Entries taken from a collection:
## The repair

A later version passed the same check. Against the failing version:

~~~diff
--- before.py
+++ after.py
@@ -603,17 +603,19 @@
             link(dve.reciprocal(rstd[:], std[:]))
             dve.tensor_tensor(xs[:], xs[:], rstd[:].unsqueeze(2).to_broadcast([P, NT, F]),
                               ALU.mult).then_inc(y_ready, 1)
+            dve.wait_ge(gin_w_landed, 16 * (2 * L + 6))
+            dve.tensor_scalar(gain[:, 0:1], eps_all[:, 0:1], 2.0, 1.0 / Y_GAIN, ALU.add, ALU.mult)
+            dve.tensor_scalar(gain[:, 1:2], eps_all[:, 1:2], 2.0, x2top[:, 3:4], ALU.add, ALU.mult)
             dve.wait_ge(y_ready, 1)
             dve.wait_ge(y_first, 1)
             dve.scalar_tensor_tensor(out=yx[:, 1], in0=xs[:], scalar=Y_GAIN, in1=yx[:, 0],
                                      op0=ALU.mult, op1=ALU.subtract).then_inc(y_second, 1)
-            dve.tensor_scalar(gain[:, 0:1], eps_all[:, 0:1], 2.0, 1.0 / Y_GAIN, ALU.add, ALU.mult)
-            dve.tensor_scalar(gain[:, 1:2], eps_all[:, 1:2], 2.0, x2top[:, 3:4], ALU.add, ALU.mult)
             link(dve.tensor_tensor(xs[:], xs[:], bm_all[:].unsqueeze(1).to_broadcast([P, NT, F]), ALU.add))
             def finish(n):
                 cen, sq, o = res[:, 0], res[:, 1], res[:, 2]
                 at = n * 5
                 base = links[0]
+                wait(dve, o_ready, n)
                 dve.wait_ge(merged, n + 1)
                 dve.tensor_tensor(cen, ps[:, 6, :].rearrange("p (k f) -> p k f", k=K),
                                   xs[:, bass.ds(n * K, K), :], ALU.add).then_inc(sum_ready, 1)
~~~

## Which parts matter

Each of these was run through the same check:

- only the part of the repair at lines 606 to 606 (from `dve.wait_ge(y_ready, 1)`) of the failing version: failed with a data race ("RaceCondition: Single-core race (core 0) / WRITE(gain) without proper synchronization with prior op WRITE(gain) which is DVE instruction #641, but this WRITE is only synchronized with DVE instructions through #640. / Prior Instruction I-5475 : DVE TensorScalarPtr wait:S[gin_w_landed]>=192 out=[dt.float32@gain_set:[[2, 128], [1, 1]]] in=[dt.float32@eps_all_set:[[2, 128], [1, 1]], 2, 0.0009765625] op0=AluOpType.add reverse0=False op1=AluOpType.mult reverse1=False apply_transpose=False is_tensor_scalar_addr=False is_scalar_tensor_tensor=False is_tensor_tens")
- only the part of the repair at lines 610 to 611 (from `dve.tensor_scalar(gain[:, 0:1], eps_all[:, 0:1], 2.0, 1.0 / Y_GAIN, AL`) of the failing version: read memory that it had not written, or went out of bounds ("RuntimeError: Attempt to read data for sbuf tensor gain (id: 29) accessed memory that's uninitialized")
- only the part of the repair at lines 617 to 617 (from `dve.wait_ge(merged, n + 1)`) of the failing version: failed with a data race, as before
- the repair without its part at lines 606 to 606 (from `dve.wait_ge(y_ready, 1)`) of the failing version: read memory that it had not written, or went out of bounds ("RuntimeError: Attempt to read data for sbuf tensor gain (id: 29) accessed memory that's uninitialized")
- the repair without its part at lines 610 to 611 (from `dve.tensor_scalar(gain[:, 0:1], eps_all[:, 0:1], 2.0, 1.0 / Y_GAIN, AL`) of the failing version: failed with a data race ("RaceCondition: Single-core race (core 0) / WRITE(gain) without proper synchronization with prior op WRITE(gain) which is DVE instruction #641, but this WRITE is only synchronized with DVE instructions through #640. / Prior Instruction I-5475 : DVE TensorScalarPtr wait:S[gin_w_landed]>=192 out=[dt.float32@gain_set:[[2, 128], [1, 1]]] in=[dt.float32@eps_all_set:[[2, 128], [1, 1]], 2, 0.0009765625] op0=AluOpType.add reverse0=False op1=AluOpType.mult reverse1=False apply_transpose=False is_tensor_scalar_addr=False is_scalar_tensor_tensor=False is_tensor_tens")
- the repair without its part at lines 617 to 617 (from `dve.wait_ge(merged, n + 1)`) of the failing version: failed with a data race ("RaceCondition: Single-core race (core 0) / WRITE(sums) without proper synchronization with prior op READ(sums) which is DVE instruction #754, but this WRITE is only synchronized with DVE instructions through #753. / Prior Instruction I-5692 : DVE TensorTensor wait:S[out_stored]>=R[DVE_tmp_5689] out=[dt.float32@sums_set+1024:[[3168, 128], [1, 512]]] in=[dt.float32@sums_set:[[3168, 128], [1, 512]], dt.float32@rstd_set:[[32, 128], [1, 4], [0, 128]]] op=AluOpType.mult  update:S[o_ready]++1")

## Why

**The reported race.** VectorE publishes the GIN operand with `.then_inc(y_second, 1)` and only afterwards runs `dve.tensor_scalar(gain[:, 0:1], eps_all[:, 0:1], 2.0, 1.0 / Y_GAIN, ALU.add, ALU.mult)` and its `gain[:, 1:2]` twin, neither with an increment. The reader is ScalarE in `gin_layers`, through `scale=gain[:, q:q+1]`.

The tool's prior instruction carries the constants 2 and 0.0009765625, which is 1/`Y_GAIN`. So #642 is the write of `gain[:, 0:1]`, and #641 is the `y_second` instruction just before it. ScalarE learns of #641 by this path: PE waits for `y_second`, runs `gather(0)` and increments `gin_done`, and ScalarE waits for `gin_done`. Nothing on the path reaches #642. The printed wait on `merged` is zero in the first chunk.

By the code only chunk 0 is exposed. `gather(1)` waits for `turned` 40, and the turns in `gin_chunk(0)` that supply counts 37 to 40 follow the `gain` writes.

→ **What you will do**
Your reply should hold every line from the data that contains "same", copied in full.

→ **The answer**
A later version passed the same check. Against the failing version:
Each of these was run through the same check:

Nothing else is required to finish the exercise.